尚、キャンチ部分まで含めた全ての架構においても、変形量の確認 のために立体解析を行っている。 キャンチ1については、変形を考慮し柱芯より5.0mの持ち出し長さと している。また、変形・振動対策として、スタッドボルトを配しスラブ との合成効果、および、剛床による制御効果を期待している。 玄関庇サイズ: 約6.0m×9.0m 先端部分は片側はRC壁で支持し、もう片側はキャンチ1よりテンション ロッドM36で吊っている。

 □ 荷重条件
各階製造室について、1F:1000kg/㎡、2F:700kg/㎡、3F:400kg/㎡
4,5Fは事務所程度。

□ 架構
柱:角形鋼管(BCR295)、梁:H型鋼 による鉄骨純ラーメン架構
床:合成床版(スーパーEデッキ)

□ 柱脚
露出柱脚による半固定として検討。

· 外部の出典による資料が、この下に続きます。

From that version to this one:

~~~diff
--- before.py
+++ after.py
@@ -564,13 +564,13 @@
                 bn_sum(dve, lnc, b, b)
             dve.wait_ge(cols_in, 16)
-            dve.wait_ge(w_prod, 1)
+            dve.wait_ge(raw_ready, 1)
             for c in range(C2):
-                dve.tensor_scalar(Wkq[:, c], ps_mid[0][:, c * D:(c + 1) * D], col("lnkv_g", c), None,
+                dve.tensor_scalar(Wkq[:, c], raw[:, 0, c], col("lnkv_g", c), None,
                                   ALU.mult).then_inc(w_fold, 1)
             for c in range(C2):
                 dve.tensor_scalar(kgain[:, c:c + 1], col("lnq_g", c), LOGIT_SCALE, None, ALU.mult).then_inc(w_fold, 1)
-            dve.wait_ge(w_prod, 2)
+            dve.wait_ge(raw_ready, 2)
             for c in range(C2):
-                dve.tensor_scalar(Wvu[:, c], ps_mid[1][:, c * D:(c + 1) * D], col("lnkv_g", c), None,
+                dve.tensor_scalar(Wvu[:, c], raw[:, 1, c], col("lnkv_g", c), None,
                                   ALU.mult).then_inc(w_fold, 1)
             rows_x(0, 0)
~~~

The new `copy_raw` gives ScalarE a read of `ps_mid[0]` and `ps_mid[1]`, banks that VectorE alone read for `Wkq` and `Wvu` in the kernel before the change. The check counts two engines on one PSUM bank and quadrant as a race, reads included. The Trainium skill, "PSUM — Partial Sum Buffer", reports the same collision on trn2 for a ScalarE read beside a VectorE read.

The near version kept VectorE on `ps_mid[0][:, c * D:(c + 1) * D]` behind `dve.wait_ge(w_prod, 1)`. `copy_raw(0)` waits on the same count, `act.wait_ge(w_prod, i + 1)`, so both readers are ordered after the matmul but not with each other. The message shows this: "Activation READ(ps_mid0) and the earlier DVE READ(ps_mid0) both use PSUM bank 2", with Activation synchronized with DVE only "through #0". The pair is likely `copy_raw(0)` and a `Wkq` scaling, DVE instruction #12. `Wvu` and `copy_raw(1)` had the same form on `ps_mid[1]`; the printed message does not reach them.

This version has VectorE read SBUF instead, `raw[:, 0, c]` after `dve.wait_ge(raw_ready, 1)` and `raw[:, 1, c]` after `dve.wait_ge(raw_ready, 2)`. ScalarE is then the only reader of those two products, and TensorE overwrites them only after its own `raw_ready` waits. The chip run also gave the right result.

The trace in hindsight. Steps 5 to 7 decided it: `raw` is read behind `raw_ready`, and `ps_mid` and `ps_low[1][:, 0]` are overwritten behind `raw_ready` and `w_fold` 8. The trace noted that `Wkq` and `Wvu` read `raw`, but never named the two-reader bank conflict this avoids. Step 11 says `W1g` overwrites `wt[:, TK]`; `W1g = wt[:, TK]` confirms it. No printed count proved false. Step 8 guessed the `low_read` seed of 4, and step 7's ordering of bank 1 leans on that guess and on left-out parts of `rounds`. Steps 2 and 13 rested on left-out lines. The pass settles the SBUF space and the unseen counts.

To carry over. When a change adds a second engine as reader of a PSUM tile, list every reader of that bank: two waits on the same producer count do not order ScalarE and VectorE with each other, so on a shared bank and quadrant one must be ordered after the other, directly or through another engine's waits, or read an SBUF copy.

柱脚バネとしバネ定数を算定し応力解析、その他検討を行った。
但しコスト面より既製品を採用せずプレート等で製作。
ベースプレートt=55.0 アンカーボルト 8-M48

□ 地盤・基礎
表層より盛土~火山灰質の堆積土(N値5~10程度)がGL-5.0m
まで続く。支持層は5.0m以下の砂岩層とし、深層(柱状)改良により
300KN/㎡を確保し 独立フーチング直接基礎を採用。

←4F:会議室螺旋階段

03 : 立地・配置・建築

象徴的な煙突が屹立する八幡製鉄所・・・その隣の敷地につくられた北九州テクノパーク。
この地に北九州市内の企業、ジャパンシステムエンジニアリング株式会社(JASE)本社ビルは建設されました・・・


■ 立地・配置計画

□ 立地

”北九州テクノパーク”:北九州戸畑区、九州工大駅前につくられました。
”八幡製鉄所” 敷地北側に隣接。近代日本を支えた北九州工業地帯の中核となる工場。未だ健在。

□ 配置計画


配置計画
1,隣地の建物と本社屋共に良好な環境を保つ
2,建物と駐車場の機能的・効率的な配置
これらのことを考慮し、隣地とのバァファゾーンも兼ねて本敷地外周部を駐車場+車路とし、
最大限の駐車台数と良好な建物環境を実現しています。